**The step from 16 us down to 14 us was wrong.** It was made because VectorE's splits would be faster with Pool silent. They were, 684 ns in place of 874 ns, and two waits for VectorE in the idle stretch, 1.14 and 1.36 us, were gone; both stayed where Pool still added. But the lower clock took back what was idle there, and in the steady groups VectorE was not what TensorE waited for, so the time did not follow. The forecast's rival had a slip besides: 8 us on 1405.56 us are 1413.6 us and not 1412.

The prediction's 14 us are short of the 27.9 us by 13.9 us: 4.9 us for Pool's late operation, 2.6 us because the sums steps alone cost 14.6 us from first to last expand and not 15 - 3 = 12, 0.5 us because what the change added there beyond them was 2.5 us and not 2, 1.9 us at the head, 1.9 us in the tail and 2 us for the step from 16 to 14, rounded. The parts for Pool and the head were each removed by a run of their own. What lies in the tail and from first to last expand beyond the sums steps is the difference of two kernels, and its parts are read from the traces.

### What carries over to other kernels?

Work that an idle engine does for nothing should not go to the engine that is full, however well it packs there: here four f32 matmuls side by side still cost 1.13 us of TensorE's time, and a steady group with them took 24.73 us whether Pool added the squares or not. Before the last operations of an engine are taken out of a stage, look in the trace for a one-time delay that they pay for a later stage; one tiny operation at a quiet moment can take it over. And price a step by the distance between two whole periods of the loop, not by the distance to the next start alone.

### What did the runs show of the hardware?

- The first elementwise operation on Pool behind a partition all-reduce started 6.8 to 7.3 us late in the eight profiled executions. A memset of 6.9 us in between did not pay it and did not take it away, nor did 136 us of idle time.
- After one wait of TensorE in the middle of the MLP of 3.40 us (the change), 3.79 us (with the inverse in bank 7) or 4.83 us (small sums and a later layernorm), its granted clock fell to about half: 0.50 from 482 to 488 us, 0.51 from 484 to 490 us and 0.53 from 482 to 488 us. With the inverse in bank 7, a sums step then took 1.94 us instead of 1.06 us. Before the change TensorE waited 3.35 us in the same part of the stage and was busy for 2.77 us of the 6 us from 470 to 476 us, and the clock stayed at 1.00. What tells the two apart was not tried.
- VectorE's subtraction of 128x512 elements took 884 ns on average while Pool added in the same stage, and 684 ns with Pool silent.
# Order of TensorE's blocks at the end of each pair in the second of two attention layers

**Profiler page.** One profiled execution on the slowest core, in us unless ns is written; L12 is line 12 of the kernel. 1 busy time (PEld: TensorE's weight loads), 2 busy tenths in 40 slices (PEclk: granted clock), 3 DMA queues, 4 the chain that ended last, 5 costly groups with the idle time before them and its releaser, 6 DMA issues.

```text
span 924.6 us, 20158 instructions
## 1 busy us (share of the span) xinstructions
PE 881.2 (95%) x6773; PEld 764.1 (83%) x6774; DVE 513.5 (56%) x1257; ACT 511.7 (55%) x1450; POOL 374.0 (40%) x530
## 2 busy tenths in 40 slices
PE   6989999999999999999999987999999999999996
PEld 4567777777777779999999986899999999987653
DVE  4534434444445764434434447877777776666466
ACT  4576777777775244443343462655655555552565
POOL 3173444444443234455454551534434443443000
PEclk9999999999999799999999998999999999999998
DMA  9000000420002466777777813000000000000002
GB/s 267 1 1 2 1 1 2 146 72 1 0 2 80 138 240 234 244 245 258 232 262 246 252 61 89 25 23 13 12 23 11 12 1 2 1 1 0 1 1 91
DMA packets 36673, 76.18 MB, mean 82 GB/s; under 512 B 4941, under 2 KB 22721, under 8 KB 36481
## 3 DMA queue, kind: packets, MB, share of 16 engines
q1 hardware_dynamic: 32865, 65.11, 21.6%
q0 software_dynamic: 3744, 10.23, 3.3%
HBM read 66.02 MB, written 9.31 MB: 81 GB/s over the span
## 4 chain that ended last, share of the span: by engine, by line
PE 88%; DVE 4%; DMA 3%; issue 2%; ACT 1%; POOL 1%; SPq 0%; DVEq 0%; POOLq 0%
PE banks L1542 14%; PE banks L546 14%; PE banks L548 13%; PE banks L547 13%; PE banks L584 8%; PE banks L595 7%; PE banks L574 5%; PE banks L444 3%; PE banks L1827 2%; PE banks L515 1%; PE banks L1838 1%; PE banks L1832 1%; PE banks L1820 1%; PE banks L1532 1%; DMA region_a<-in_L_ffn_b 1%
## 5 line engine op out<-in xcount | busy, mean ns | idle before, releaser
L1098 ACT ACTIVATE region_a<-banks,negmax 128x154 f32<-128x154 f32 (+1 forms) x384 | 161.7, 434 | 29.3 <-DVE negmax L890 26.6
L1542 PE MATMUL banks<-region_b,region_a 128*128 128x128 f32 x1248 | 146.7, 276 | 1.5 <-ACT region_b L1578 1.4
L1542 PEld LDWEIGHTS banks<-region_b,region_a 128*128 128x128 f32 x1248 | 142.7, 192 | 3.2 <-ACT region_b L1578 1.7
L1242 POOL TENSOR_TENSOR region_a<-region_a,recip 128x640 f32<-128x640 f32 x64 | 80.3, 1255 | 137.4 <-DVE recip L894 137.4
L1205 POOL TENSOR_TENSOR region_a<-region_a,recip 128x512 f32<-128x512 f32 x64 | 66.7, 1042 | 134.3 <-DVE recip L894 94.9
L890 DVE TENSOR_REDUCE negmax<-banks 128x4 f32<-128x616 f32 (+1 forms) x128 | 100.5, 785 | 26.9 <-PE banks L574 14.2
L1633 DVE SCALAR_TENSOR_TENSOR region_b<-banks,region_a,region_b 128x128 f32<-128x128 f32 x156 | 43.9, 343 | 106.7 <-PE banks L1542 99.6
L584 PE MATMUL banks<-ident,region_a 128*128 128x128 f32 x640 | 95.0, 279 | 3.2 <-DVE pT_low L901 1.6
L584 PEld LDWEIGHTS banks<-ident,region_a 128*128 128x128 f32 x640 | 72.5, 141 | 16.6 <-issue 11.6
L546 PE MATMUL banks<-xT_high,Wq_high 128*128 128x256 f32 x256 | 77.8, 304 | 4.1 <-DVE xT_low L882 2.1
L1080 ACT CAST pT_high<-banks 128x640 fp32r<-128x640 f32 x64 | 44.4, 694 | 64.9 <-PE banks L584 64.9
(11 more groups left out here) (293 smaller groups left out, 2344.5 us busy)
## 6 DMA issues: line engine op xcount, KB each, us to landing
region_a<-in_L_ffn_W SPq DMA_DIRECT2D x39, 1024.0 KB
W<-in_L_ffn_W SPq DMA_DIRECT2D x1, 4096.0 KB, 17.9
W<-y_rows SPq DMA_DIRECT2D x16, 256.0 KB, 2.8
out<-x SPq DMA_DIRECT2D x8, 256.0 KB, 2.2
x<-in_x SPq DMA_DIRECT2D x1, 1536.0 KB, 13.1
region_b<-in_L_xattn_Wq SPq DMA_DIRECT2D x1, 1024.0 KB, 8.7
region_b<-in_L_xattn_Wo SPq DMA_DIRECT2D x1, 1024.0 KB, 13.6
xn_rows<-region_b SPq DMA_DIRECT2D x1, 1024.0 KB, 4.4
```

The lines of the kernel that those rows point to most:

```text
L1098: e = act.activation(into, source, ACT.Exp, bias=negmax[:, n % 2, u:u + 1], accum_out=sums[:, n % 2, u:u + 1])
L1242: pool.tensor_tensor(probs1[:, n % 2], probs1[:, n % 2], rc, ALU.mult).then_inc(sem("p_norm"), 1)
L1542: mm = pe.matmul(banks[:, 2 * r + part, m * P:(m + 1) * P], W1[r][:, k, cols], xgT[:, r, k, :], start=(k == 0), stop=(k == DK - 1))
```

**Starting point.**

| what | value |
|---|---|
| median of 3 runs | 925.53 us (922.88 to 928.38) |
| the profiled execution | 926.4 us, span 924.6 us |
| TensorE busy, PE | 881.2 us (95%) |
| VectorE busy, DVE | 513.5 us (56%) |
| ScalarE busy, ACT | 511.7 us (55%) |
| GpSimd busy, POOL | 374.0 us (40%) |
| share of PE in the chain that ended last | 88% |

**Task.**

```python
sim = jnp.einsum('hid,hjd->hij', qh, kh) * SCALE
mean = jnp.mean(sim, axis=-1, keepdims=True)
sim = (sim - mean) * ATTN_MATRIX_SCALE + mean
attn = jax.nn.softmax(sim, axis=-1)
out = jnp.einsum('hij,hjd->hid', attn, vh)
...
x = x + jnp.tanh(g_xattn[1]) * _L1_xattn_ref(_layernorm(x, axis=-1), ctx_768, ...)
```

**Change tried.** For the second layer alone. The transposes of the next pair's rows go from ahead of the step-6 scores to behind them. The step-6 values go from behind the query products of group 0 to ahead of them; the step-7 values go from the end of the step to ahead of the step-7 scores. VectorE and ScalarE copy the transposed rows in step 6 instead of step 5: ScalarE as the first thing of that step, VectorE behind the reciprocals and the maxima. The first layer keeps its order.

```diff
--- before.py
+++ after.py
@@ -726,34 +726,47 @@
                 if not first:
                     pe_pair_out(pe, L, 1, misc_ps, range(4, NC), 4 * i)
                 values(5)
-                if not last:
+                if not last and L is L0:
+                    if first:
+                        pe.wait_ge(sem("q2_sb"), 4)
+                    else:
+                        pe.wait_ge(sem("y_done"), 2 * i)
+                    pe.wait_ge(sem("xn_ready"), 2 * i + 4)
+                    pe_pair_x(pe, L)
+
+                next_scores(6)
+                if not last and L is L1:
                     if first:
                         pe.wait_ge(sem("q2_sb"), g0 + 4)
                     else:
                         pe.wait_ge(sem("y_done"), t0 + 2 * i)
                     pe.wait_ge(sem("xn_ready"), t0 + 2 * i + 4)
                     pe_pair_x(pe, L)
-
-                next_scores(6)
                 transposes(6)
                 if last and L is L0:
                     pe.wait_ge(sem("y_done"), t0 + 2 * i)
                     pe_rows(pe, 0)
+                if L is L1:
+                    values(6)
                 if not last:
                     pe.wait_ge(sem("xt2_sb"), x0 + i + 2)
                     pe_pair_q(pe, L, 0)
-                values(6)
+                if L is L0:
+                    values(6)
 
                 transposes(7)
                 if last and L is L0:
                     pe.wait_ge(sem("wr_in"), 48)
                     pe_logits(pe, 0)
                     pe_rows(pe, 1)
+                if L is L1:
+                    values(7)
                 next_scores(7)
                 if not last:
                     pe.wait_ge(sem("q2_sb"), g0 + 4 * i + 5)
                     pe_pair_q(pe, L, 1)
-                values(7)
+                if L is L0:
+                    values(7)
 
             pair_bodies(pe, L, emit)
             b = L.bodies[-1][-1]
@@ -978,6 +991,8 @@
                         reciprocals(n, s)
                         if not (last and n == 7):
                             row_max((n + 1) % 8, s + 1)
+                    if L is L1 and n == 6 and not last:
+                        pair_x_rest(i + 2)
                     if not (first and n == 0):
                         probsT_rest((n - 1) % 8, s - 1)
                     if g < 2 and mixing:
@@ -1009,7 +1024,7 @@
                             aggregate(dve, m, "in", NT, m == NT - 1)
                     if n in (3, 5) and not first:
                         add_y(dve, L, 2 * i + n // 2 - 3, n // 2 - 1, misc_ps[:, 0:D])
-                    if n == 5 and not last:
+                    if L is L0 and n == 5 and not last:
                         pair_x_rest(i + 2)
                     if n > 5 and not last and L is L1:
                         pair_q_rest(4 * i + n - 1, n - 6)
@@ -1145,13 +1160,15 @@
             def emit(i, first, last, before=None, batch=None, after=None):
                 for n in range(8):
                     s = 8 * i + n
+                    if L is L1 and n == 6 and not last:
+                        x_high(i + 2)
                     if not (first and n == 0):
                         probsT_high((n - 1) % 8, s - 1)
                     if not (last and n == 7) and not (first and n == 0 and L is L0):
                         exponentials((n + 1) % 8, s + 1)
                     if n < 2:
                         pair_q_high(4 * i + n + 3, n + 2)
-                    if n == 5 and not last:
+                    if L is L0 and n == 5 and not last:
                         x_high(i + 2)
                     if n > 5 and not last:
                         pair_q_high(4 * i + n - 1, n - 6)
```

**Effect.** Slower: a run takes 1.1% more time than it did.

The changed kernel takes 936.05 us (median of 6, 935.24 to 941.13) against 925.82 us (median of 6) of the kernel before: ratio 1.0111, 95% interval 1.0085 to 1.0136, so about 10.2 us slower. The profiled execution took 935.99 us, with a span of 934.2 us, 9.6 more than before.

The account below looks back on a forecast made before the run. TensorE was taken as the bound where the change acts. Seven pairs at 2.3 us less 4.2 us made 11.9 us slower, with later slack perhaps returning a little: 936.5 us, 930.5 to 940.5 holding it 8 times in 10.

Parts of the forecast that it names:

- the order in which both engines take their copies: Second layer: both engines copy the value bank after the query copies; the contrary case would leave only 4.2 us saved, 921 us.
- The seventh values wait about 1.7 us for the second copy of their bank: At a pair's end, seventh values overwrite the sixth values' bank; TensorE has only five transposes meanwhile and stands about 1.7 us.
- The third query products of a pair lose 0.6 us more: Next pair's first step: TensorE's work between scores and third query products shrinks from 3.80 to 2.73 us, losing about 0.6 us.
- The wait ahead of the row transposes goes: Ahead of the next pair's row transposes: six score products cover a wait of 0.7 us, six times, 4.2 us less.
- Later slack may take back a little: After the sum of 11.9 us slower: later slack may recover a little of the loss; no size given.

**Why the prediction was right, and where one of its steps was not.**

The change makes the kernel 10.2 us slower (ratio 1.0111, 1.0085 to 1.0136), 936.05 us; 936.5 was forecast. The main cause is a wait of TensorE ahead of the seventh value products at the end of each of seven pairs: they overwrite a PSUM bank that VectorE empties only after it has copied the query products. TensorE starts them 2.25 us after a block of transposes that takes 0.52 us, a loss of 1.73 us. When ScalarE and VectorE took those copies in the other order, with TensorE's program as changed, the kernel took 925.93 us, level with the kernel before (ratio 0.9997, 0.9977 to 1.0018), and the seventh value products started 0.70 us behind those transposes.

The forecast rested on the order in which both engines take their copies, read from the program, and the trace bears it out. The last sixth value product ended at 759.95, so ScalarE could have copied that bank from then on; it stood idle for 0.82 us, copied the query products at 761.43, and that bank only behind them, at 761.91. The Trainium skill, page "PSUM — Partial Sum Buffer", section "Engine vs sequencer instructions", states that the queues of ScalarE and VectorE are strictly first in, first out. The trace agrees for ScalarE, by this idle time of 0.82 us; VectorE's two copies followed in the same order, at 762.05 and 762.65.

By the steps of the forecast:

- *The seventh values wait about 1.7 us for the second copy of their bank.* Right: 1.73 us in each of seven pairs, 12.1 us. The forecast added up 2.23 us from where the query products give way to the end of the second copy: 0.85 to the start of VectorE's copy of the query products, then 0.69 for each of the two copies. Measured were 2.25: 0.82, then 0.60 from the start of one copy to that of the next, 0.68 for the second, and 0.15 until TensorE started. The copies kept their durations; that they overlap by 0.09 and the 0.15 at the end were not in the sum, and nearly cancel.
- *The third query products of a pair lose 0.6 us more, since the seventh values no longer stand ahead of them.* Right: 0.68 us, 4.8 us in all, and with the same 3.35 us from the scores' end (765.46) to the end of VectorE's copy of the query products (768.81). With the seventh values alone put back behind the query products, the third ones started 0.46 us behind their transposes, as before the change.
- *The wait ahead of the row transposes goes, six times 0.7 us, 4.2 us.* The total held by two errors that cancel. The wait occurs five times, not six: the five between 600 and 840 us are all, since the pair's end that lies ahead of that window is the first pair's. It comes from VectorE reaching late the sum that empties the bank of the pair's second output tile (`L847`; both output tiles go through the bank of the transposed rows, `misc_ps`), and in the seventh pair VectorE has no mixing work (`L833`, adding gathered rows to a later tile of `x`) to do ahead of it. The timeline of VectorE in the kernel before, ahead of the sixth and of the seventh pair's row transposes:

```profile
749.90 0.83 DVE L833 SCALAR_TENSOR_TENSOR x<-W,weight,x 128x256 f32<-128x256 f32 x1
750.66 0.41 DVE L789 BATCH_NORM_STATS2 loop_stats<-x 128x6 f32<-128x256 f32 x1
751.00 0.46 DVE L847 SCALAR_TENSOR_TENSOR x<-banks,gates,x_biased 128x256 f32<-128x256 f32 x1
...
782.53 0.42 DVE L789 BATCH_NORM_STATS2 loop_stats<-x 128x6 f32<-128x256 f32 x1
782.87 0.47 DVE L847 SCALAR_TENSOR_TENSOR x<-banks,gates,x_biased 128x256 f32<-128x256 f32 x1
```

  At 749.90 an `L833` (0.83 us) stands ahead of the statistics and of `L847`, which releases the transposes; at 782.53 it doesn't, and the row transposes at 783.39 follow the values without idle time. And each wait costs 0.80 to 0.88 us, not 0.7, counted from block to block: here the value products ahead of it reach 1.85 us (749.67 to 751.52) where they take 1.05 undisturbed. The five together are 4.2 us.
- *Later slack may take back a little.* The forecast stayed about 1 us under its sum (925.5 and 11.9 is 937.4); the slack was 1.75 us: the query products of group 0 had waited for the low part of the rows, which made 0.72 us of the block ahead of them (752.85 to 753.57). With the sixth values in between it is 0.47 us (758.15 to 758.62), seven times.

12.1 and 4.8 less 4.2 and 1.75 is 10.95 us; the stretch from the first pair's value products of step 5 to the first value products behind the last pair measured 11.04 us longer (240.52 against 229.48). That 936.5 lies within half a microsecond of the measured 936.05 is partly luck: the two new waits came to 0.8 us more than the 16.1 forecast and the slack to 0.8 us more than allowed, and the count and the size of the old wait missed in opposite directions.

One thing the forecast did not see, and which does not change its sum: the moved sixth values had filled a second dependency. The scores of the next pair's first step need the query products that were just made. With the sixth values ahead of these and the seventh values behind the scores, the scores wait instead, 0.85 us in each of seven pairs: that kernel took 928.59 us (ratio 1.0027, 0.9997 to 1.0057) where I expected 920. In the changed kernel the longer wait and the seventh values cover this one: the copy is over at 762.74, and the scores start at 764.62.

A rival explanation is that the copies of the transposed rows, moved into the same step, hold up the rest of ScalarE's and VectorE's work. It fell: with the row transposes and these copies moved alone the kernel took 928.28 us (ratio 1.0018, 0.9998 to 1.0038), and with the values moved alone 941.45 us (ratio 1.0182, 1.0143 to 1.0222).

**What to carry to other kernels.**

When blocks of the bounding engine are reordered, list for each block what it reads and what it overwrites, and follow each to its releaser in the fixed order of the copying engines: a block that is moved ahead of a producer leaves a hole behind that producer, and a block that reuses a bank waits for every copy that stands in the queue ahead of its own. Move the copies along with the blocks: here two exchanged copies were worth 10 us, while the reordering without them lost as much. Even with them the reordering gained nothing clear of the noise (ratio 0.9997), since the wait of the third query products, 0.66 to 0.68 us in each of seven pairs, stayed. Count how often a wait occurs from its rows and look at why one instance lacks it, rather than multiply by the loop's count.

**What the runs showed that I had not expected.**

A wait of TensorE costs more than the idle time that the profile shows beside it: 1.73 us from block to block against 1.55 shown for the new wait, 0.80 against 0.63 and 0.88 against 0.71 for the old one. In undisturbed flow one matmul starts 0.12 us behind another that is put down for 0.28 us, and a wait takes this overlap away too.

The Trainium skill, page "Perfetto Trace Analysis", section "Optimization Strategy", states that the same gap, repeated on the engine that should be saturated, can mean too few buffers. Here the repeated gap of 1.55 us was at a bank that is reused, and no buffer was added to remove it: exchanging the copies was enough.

Work required -> Nothing beyond the line that contains "### What did the runs show of the hardware?" belongs in the answer; reproduce the entries exactly from their first line through it.

Solution for this task ->
**The step from 16 us down to 14 us was wrong.** It was made because VectorE's splits would be faster with Pool silent. They were, 684 ns in place of 874 ns, and two waits for VectorE in the idle stretch, 1.14 and 1.36 us, were gone; both stayed where Pool still added. But the lower clock took back what was idle there, and in the steady groups VectorE was not what TensorE waited for, so the time did not follow. The forecast's rival had a slip besides: 8 us on 1405.56 us are 1413.6 us and not 1412.

The prediction's 14 us are short of the 27.9 us by 13.9 us: 4.9 us for Pool's late operation, 2.6 us because the sums steps alone cost 14.6 us from first to last expand and not 15 - 3 = 12, 0.5 us because what the change added there beyond them was 2.5 us and not 2, 1.9 us at the head, 1.9 us in the tail and 2 us for the step from 16 to 14, rounded. The parts for Pool and the head were each removed by a run of their own. What lies in the tail and from first to last expand beyond the sums steps is the difference of two kernels, and its parts are read from the traces.

### What carries over to other kernels?

Work that an idle engine does for nothing should not go to the engine that is full, however well it packs there: here four f32 matmuls side by side still cost 1.13 us of TensorE's time, and a steady group with them took 24.73 us whether Pool added the squares or not. Before the last operations of an engine are taken out of a stage, look in the trace for a one-time delay that they pay for a later stage; one tiny operation at a quiet moment can take it over. And price a step by the distance between two whole periods of the loop, not by the distance to the next start alone.

### What did the runs show of the hardware?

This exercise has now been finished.